Мы выросли вместе. В университете она вместо меня посещала все мероприятия. Собиралась, наряжалась так, как не нарядилась бы я, улыбалась своему отражению - мне - и убегала. Так же она делала и впоследствии на корпоративах, когда мы сделались частью одной небольшой фирмы. И когда владелец компании стал настойчивей одаривать нас вниманием, она убедила меня, что эти ухаживания нужно принять.
На свидания бегала она, а я ждала ее возвращения с книгой и двумя чашками чая. Вскоре нам сделали предложение. Все сказали - только дура откажется. Она сказала - ты откажешься, поэтому я его приму. Мы заживём так, как пожелаем, сказала она. Ты будешь выходить на свет чаще, сказала она.
Она всегда говорила то, что хотят слышать. Я стала ещё меньше. Блеклая, едва различимая тень своей тени. Она сказала - скоро придёт конец. Она хотела избавиться от него. Он - невысокий некрасивый мужчина, с которым она беседовала, не вникая в суть его слов - а слова его были изящны и глубоки, как реки, и текли плавно, заставляя вновь цвести иссохшую осоку вдоль берегов.
Она делала вид, что с интересом слушает его. Я с интересом слушала его.
Она делала вид, что смотрит на него с теплом. Я смотрела на него с теплом.
Однажды, когда его не было дома, ей доставили пару склянок с жидкостями цвета пожухлых листьев. Отмерив капли, она смешала их, и вечером, за ужином, когда он отвлёкся на звонок, она ловко вынула пузырёк из декольте-качелей на платье и подлила в его блюдо.
Она стала бы вдовой. Наследницей состояния. Я стала бы соучастницей убийства.
В тот день я изгнала её. И она сделалась заложницей отражений. Я видела её в глянцевой поверхности кухонного гарнитура, когда готовила ему завтрак. Видела её в перламутре ночника, когда выключала свет перед сном. Она выглядела жалко. Никогда прежде не была она печальна, но теперь стала средоточием вселенской скорби.

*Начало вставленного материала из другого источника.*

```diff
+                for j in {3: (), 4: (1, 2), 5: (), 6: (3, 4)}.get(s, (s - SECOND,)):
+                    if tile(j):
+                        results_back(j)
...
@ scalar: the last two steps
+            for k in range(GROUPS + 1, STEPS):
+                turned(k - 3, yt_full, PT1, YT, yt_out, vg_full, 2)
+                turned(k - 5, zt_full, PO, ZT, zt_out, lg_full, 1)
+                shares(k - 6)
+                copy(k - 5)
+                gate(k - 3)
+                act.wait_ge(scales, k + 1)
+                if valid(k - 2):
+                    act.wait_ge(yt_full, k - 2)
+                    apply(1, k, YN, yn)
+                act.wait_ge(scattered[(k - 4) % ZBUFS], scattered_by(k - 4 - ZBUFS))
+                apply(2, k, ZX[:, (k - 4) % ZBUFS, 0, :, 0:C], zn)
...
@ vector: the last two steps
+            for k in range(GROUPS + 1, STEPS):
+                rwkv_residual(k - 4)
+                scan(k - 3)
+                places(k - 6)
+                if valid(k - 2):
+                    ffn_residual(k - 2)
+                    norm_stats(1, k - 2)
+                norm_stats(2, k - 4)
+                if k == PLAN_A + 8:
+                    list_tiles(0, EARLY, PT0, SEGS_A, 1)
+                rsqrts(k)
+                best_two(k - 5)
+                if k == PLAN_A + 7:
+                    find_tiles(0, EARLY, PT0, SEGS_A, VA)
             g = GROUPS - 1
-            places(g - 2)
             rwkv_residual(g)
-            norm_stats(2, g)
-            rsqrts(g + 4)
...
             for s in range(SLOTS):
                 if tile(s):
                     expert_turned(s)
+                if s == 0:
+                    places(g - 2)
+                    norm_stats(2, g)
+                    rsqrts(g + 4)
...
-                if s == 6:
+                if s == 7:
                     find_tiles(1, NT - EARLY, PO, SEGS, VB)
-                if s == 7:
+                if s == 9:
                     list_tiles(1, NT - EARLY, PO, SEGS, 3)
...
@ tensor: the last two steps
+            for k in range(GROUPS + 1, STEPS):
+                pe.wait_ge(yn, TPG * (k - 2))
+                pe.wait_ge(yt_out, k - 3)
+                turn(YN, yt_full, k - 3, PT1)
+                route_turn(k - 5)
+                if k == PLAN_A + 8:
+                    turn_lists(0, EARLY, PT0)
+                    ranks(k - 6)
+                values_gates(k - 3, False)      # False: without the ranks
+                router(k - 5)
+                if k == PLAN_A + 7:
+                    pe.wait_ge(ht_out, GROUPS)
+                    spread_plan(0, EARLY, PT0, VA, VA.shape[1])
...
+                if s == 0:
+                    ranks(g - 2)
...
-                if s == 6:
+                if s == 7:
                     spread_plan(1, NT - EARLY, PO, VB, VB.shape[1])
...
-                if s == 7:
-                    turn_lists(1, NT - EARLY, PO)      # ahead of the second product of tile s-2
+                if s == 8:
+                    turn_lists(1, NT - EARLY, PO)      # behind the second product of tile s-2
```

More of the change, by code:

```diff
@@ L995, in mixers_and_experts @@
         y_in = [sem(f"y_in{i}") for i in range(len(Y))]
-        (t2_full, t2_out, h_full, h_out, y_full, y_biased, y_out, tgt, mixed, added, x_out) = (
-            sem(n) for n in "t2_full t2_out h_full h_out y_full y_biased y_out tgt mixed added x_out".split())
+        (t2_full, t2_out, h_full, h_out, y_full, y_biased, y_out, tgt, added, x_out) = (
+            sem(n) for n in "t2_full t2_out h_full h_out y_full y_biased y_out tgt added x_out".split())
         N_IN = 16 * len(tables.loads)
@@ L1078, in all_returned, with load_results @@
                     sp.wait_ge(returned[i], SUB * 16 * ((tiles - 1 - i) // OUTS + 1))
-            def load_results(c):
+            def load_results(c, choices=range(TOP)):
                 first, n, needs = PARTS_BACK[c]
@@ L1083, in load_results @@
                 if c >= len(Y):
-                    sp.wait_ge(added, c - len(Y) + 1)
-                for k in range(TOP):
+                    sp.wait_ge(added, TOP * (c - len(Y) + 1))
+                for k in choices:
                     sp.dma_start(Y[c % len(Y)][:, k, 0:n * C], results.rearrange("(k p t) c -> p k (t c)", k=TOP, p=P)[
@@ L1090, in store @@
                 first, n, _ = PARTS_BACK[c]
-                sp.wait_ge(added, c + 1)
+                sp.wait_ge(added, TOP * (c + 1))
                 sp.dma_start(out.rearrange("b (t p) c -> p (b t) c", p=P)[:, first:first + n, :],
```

Я сжалилась. И в первую же ночь в её руке - в моей руке - сверкнуло что-то, вынутое из кармана в складках платья. Мой безудержный вопль должно быть слышала вся улица.
Она стала вдовой. Я стала соучастницей убийства.
Выбежав из дома, я бросилась прочь от этого места. Мне хотелось туда, где нет отражений. Но даже на пустынной улице находилась лужа, из которой на меня глядели её бездушные глаза.
Мои бездушные глаза.
Мечта околеть и избавиться от мук была разрушена добрым человеком, владельцем чайной лавки. Доктор, вы когда-либо задумывались над тем, что добро - это инструмент возмездия? Может, хорошие люди для того и живут, чтобы мучить плохих? Чтобы не дать им легко отделаться?
Я приняла эту участь. Лавка с безупречно чистыми витринами стала моим чистилищем. Отовсюду на меня смотрит она, жаждущая освобождения, напоминающая о том, о чем я алчу забыть.
Мой личный демон. Мое личное проклятие.
Я проживу долгую жизнь, очень долгую, пока не искуплю всё то, что натворила она. Всё то, что натворила я. Сама себе демон. Сама себе проклятие.
Вы знаете, что происходит с душой, когда она заколочена в ящик из грубых необтесанных досок?
С этими словами девушка закрыла лицо руками, словно пытаясь скрыться от всех на свете отражений. Но даже в темной комнате безумца девушка виднелась то в пыльной витрине, то в тонких инструментах. И везде, где только отражалась Элль, крутилась та, другая, живая, но теперь не скрывающая своего истинного облика. Она была яростным антиподом, скалящимся из глубины отражающей поверхности в бессильной злобе.